9. It’s true that earlier MSS aren’t necessarily better than later MSS. Obviously an 8C MS isn’t automatically better than a 9C MS. But when we’re talking about the NT papyri, I do think there’s a presumption that earlier is better because they are so chronologically close to the Urtext.  

I’m glad the author recognizes that newer manuscripts can preserve older readings. This much is fact. In terms of the Papyri, I’m not sure what that has to do with the conversation. There are less than 150 published Papyri (most of them scraps), and there aren’t enough of them to make a whole New Testament. Not to mention that there are Byzantine readings in the Papyri. Eldon J Epp calls the 20th century the “period of the papyri” and an “interlude” in the scheme of Textual Scholarship, because what came before and after is more significant. Perhaps the author could provide some examples of how the Papyri have changed the grand scheme of textual criticism.

10. Reformed TR proponents operate with an arbitrary notion of divine providence regarding the preservation of the text.
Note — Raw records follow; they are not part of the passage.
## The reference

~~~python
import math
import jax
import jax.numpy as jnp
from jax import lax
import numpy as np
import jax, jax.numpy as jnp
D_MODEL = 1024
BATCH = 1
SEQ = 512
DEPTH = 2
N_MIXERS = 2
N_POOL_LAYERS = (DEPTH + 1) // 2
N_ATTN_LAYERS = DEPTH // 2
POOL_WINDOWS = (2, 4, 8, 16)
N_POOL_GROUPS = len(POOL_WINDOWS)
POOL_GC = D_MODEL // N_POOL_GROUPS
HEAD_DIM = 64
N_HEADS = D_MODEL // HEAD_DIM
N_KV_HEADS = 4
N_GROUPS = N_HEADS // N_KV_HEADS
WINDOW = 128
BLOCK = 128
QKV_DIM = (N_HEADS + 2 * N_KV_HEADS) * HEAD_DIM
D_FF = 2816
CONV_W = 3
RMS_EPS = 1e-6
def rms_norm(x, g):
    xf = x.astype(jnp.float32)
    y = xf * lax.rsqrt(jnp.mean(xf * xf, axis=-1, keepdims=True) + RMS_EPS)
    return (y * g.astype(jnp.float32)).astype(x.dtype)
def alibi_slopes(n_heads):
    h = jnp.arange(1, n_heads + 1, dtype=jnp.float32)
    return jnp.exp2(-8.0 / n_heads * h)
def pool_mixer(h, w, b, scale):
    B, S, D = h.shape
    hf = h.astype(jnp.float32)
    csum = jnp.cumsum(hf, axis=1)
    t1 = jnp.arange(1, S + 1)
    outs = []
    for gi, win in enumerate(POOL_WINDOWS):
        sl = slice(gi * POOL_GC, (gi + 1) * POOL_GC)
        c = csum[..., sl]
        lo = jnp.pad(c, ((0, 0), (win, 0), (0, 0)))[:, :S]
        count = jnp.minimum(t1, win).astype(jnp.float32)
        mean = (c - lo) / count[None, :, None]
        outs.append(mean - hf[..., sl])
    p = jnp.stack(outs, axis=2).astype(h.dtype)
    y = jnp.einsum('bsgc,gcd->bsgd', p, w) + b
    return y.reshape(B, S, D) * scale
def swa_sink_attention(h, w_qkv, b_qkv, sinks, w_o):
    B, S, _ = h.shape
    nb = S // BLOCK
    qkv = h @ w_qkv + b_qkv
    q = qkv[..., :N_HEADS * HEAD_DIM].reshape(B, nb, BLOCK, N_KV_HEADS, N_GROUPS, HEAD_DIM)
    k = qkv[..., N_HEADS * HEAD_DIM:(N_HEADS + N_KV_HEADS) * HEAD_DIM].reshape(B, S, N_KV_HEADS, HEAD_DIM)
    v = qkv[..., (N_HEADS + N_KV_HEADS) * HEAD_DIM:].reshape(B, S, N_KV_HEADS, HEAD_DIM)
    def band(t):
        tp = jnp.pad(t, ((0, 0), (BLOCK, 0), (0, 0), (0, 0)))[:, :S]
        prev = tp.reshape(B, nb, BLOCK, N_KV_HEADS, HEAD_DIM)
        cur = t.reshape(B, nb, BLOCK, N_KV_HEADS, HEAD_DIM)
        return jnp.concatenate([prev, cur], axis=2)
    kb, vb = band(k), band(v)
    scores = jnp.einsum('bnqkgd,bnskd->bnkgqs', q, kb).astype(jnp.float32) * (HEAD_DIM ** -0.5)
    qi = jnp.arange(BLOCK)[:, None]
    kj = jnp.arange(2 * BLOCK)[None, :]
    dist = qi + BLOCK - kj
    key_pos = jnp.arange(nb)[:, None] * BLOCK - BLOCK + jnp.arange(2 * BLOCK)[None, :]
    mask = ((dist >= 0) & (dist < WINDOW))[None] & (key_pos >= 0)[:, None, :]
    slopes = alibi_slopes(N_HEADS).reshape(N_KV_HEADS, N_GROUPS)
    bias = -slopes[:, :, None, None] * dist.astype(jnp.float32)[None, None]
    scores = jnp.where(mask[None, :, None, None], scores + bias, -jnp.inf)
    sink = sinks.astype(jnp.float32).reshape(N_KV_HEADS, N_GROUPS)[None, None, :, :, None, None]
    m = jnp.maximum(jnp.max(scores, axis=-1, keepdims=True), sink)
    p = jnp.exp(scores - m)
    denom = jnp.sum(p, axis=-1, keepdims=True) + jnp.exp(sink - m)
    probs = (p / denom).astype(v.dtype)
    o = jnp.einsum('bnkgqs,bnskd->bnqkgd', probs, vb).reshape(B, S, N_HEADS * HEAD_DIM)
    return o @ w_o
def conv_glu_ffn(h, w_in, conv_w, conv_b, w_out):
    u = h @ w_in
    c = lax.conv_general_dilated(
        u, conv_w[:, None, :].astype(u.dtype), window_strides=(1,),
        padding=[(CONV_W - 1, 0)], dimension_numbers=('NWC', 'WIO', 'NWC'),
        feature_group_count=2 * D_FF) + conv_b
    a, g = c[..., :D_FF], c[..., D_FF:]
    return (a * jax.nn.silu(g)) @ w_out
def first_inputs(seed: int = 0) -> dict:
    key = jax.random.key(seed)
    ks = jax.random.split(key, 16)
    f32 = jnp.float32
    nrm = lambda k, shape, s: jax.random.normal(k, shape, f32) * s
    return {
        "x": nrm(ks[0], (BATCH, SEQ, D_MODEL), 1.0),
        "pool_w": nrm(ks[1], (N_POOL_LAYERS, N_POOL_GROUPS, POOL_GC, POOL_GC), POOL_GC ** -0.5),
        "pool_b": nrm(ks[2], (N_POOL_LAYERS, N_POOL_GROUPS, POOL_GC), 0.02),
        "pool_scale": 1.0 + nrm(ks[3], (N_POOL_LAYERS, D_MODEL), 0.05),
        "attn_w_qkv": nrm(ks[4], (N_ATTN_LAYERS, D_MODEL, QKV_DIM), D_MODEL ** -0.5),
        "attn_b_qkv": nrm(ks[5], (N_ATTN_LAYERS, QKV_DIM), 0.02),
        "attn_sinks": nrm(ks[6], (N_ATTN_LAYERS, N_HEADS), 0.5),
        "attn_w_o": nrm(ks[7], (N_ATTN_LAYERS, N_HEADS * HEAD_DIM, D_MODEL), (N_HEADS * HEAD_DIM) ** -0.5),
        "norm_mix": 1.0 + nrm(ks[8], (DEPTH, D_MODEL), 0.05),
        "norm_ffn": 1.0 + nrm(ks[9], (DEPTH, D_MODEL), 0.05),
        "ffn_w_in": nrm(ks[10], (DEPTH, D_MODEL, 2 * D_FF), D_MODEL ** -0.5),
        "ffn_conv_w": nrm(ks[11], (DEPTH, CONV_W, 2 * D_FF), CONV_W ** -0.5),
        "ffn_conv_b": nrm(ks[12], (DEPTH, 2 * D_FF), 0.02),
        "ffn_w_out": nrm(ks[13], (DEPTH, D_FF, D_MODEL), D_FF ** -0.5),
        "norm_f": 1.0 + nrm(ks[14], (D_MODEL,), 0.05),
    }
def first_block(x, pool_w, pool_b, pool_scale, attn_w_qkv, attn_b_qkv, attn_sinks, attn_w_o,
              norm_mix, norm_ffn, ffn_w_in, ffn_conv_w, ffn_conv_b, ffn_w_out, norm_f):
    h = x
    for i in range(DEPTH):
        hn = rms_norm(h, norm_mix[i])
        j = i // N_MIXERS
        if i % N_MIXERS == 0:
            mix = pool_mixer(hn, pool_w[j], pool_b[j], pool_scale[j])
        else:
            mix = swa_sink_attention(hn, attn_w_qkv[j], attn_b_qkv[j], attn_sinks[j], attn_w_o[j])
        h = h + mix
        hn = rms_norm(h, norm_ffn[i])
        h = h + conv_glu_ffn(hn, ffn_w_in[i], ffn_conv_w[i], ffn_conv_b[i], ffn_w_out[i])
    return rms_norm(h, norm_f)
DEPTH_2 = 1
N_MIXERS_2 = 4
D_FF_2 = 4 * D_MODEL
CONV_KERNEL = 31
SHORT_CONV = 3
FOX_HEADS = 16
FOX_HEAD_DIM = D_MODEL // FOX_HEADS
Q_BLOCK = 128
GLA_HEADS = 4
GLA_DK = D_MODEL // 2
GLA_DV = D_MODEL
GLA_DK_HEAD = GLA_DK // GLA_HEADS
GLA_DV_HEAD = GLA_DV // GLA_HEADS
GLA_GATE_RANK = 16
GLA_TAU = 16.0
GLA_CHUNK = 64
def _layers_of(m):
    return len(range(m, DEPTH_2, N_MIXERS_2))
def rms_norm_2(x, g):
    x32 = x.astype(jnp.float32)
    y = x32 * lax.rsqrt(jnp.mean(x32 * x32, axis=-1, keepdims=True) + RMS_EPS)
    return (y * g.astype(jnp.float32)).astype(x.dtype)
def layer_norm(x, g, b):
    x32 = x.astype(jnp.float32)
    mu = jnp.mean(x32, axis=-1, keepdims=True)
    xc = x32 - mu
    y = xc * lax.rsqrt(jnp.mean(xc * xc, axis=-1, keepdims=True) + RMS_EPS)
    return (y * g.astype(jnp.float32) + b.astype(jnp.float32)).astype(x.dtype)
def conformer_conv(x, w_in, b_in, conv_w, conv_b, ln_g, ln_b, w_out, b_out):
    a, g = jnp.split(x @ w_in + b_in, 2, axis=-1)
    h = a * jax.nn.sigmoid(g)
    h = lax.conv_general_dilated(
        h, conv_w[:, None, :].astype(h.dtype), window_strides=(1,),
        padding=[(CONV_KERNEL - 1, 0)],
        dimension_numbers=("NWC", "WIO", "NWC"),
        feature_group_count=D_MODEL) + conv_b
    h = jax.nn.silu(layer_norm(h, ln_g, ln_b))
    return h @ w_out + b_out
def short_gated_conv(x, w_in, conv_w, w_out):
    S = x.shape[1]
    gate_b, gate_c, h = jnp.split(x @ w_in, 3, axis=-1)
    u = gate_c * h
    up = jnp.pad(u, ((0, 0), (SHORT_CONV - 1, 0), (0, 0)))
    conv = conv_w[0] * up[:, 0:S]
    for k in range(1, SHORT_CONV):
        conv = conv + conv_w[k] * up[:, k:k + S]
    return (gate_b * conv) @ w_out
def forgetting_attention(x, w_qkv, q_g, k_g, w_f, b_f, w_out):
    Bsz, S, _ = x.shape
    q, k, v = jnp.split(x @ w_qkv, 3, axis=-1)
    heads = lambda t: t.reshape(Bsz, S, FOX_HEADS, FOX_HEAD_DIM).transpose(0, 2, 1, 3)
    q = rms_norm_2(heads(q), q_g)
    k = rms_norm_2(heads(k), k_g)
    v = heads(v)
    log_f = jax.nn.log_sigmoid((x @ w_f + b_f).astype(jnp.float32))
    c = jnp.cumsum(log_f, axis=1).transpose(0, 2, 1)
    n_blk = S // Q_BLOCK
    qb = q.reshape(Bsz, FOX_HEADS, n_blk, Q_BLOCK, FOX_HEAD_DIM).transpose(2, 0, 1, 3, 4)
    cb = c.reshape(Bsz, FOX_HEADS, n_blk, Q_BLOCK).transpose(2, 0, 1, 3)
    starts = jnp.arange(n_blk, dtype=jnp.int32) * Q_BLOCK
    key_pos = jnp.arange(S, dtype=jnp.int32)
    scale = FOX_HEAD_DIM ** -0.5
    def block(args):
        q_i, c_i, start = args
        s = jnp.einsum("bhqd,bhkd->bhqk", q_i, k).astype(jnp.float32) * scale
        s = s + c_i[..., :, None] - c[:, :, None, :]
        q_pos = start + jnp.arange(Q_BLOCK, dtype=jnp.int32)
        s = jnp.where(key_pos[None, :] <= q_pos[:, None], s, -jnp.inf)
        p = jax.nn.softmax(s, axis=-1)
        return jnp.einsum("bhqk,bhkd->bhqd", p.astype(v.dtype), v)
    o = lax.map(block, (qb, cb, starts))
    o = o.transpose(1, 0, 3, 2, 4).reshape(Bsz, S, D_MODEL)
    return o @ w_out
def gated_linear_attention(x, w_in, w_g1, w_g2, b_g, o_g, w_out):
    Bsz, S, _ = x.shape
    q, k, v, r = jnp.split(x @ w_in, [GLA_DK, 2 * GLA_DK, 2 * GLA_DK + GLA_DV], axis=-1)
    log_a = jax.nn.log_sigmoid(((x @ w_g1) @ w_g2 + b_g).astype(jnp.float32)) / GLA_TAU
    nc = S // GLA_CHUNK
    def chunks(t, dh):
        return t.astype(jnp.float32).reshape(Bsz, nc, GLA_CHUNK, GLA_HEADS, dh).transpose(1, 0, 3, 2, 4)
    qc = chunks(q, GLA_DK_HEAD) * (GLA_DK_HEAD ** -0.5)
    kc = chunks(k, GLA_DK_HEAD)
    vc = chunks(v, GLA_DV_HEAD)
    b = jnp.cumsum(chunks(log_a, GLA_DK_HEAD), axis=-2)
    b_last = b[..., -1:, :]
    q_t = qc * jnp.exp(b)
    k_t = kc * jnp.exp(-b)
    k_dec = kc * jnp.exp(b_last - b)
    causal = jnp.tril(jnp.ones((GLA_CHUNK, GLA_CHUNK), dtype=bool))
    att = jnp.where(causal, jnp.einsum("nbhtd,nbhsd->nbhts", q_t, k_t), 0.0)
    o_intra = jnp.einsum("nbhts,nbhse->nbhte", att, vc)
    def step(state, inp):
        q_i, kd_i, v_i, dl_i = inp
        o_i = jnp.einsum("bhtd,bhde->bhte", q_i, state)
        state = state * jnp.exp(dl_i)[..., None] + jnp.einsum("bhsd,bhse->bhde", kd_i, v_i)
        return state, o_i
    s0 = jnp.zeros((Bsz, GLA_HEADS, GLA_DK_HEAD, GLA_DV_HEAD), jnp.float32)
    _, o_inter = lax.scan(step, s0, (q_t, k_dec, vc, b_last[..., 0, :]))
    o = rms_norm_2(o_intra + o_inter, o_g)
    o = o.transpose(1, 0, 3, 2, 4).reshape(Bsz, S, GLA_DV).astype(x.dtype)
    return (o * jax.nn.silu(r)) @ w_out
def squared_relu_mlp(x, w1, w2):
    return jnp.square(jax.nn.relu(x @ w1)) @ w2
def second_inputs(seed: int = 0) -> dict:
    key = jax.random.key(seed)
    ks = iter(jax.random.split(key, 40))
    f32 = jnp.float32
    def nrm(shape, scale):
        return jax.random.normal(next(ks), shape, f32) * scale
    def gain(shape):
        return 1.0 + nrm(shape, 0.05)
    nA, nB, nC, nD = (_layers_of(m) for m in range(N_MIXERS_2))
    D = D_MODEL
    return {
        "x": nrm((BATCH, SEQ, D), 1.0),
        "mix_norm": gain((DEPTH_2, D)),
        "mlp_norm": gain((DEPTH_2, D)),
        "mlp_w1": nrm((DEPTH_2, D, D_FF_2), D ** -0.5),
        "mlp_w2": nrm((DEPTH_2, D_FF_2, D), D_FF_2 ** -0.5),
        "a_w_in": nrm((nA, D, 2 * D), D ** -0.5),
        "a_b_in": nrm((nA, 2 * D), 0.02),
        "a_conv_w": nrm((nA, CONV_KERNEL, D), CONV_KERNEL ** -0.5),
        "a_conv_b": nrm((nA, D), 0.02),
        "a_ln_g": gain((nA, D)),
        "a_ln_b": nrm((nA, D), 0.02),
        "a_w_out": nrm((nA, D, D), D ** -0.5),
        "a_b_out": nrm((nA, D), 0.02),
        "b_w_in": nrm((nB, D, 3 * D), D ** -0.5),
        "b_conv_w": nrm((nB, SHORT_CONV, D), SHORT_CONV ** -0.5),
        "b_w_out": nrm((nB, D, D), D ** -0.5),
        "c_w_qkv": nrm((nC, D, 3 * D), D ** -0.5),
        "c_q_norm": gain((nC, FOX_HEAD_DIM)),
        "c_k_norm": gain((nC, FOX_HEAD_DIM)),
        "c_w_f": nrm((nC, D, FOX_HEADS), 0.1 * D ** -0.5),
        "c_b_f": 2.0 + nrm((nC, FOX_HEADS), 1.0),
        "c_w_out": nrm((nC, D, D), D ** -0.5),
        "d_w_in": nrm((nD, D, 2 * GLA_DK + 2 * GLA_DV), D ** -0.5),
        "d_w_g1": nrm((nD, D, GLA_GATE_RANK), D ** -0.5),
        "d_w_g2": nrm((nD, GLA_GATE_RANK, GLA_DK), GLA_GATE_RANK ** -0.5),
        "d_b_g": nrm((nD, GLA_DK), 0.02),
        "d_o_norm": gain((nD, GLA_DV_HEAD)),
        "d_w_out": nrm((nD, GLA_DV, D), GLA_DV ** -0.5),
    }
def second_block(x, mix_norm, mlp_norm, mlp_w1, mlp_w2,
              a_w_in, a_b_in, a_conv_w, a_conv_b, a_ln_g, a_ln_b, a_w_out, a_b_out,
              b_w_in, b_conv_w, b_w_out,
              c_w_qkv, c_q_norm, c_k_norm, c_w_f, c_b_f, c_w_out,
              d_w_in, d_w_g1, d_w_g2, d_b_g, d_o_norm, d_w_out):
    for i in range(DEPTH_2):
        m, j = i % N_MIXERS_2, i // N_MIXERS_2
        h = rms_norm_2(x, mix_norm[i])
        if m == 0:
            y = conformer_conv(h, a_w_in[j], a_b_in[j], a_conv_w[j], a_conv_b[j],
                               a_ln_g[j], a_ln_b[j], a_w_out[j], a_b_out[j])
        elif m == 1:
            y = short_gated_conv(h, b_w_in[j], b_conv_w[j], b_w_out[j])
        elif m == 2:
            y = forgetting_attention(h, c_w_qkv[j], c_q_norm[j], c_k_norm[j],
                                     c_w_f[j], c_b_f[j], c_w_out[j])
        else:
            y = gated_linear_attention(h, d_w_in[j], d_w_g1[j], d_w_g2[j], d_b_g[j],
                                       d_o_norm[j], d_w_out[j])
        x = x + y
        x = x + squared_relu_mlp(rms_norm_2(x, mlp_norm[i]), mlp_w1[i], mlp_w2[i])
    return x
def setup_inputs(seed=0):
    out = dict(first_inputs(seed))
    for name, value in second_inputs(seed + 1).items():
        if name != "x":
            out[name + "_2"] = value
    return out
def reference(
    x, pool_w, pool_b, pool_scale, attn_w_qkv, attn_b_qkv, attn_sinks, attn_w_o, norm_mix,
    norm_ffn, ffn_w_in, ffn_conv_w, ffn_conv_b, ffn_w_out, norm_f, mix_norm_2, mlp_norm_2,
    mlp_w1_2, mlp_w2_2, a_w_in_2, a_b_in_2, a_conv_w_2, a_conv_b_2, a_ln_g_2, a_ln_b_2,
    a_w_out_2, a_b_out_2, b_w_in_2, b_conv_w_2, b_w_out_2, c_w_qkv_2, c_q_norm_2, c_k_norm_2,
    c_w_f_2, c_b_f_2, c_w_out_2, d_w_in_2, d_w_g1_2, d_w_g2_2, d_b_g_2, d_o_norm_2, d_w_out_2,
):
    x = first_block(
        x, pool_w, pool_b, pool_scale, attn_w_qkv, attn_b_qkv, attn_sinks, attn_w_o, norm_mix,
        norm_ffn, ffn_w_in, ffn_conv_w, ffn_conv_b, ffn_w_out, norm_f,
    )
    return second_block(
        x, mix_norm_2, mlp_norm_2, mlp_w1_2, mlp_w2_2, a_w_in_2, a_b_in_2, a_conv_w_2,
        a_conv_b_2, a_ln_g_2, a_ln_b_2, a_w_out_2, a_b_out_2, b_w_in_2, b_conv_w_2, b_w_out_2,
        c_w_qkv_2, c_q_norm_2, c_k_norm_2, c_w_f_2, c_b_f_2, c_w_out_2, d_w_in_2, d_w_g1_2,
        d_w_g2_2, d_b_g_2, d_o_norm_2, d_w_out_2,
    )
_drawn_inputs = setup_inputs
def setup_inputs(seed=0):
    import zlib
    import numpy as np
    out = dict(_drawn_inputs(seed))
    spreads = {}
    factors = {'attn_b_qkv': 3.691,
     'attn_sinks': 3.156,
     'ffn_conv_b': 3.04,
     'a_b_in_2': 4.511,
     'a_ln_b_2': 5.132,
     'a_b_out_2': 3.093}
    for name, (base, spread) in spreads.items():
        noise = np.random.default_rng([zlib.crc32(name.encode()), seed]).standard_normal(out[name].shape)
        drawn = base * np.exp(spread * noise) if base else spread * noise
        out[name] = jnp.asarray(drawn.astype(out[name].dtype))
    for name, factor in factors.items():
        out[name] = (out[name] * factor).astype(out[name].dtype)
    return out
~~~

They act like special providence singles out the TR rather than the Byzantine text or the NT papyri or the DDS or Codex Vaticanus. But why would providence only extend to the preservation of the text in the TR?  Likewise, the reason OT textual critics sometimes prefer the LXX to the MT is because the LXX translators had an earlier text than the Massoretes. So they had a text that might well preserve the original reading in some cases where the MT lost it.  
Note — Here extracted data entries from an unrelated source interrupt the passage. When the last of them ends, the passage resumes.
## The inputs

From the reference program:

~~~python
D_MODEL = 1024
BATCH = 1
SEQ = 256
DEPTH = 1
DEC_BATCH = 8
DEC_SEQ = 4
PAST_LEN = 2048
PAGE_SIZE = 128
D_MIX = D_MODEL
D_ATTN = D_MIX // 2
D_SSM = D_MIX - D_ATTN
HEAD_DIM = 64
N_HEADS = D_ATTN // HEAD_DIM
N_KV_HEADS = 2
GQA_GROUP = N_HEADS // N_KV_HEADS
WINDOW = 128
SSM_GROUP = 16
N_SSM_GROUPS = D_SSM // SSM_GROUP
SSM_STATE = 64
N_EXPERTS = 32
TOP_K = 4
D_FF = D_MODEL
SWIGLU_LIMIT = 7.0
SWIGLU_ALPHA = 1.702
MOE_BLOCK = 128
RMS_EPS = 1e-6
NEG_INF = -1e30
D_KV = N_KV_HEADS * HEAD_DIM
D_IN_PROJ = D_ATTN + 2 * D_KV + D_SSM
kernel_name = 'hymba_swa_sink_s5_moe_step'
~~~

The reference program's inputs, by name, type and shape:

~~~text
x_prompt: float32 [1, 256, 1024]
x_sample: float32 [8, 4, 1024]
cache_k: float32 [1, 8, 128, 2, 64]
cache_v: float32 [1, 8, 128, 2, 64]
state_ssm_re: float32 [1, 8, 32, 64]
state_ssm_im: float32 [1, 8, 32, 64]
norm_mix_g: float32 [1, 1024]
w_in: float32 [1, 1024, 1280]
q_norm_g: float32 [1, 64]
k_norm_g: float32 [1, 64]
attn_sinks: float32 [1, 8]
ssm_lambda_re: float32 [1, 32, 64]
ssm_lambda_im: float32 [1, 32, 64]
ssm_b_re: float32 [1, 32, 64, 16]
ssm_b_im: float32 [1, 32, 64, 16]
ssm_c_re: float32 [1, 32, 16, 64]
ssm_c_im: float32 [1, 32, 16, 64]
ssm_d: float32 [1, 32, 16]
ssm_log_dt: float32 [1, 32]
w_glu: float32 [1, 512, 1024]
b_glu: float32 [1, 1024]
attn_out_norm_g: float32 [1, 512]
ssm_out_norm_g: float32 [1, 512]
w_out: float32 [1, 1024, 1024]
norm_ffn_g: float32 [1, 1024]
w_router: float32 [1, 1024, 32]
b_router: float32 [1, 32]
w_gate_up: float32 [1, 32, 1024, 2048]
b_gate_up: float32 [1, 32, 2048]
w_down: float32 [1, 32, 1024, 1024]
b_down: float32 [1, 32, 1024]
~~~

I’m not sure I would say it’s “arbitrary”. The Masoretic Hebrew and Greek Received Texts are the texts that were used almost exclusively among the protestants for translation, commentary, and theological works from the Reformation into the modern period. Chances are, if you have any works of the Puritans and the Post-Reformation Divines, they are using this text. If you adhere to a confession, they used the “arbitrary” text. Most theological works and commentaries into the 20th century use the AV and underlying texts. Some might argue that this is simply because they did not have the modern critical text, but isn’t that the point? God works in time, and in time, the church had the Traditional Text. Further, the argument against the Masoretic Text is curious, because there aren’t really any other Hebrew Texts to point to. The Reformed Confessions set the standard at the Greek and Hebrew texts being immediately inspired. If we don’t have those texts, what do we have? If the argument is that the LXX preserves original readings, is that not the argument you have problems with as it pertains to King James Onlyists? If a translation can preserve authentic readings, what exactly is the problem you have with your view of KJVO? Translations can give valuable insight in supporting readings with slim manuscript support, but supplying a reading from a translation is exactly the kind of argument Ruckman and Gipp make when they suppose the KJV should correct the Greek and Hebrew. There is an important nuance between supplying a reading from a translation that does not agree with the original texts and supporting a slimly attested reading in the original languages by way of versional evidence.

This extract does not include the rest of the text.